You've ordered the flowers and you've got the dinner reservations -- but if you're going to pop the question on Valentine's Day, have you thought about the "pre-nup?"

30-year divorce attorney Hank Fields of Seattle is a member of the American Academy of Matrimonial Lawyers and coauthor of the book, "Divorce in Washington Made Simple." He says prenuptial agreements are becoming more common, and for good reason. They're a way to get people to talk about two topics often avoided: money and contingency plans.

The agreements can be helpful not just in cases of divorce, but if one spouse dies, especially if there are children from previous marriages. In either case, these agreements can also save money, by defining up-front what each person thinks is fair, rather than fighting it out later in court. Fields says with a positive approach, a "pre-nup" can be a kind and sensible agreement.

"It doesn't have to be a laying down the gauntlet of mistrust. And that's usually what the resistance to it is: 'You can't trust me? I'm not going to be fair?' It isn't necessarily about that."

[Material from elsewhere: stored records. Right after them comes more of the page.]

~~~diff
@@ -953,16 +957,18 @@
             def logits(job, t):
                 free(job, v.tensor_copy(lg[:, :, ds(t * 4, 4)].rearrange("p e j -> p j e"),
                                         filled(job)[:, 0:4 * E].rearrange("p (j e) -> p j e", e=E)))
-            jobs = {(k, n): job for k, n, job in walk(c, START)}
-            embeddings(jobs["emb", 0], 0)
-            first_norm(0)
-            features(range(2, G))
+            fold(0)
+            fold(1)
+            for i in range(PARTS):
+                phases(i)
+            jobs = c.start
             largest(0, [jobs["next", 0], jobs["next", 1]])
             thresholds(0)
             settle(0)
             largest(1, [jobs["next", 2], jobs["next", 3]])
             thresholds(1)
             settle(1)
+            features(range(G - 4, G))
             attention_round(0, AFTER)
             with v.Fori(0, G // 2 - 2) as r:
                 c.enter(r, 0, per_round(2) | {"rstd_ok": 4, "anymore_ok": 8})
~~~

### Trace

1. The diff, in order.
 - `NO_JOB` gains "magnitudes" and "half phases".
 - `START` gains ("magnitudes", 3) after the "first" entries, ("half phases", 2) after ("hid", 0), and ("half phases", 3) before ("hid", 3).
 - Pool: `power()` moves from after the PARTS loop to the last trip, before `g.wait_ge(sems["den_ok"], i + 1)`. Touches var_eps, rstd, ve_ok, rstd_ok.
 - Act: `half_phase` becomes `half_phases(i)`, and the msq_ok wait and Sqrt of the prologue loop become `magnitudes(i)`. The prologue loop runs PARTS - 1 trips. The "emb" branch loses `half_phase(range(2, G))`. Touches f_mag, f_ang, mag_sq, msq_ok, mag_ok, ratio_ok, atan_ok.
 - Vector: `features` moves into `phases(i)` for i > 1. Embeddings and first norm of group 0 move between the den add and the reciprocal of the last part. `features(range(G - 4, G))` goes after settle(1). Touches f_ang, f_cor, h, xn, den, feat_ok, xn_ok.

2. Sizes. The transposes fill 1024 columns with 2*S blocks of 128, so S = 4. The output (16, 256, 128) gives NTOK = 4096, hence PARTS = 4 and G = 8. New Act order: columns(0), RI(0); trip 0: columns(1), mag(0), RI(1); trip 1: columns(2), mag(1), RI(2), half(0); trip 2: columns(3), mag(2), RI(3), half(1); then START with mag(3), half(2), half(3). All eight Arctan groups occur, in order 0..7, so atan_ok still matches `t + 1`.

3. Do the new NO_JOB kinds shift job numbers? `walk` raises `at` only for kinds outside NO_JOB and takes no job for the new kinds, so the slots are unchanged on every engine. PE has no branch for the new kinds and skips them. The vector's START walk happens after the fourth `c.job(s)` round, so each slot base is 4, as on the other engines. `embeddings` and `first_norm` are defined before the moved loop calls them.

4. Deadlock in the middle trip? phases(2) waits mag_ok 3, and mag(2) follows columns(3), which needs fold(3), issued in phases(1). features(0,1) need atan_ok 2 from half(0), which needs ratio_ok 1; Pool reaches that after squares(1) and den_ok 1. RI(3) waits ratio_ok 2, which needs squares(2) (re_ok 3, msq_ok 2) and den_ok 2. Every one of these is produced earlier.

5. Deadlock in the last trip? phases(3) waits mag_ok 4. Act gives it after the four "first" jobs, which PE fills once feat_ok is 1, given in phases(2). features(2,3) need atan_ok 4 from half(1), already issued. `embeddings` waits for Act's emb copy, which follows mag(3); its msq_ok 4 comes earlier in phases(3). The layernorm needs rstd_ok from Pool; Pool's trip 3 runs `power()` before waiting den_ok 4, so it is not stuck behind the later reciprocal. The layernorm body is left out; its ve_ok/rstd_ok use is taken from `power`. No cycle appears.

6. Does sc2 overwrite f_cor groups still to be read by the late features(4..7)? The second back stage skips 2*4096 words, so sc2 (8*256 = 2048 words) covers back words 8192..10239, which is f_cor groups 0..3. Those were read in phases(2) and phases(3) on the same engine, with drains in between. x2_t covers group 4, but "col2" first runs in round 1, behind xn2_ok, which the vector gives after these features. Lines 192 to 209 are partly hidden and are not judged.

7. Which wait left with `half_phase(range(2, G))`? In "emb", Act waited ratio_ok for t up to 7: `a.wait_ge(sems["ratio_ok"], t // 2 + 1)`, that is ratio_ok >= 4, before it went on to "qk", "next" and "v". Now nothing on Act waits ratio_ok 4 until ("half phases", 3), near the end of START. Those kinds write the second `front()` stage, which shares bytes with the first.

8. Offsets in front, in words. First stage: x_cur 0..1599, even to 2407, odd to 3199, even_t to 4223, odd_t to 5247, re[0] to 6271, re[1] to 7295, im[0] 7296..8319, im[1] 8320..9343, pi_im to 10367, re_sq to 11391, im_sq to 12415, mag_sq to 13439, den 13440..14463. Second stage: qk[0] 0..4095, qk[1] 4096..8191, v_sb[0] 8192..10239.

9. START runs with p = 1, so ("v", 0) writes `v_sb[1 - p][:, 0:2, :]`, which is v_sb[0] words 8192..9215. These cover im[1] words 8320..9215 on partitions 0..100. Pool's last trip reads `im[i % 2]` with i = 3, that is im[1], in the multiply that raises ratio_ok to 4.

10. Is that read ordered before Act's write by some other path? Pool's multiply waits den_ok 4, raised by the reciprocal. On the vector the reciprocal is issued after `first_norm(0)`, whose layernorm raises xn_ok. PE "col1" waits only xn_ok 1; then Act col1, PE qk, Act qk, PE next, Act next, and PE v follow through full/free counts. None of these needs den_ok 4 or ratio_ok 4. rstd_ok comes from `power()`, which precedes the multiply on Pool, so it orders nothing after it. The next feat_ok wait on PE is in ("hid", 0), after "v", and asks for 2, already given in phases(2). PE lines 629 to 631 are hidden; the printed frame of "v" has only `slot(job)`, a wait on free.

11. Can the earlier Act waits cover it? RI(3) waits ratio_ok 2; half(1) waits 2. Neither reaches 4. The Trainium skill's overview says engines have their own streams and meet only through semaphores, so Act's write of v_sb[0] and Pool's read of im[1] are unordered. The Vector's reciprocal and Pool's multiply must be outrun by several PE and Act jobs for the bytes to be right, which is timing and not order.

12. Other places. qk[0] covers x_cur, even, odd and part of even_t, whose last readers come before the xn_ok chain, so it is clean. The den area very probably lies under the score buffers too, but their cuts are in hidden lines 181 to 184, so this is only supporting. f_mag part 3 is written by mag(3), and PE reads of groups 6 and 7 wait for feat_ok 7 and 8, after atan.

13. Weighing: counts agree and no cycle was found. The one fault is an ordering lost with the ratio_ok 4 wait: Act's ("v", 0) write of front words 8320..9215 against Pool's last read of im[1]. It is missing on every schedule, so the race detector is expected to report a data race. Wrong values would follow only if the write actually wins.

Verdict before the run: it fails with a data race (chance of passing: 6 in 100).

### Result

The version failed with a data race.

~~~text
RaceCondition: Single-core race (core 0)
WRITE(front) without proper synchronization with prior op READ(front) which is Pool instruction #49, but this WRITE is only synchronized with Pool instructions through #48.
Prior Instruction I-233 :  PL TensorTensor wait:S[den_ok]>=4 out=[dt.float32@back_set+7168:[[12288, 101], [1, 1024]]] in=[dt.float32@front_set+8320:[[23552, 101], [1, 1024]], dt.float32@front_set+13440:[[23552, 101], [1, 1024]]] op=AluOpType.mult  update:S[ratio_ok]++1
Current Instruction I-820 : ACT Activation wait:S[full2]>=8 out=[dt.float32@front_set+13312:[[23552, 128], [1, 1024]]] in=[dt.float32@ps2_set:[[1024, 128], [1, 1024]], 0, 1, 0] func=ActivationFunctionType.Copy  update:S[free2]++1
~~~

Of course, this is not the kind of thing you introduce a week before the wedding. As with making a will, planning a prenuptial agreement takes time.

"People have to know what the values of the assets and the debts are, and the incomes. And they have to have a sufficient amount of time to be able to think, and consider signing the agreement, before they do so."

Fields adds pre-nups aren't for everyone, but they're also not just for rich people. If you have property, debt, or children going into the marriage, it could be a useful planning tool for an always-uncertain future.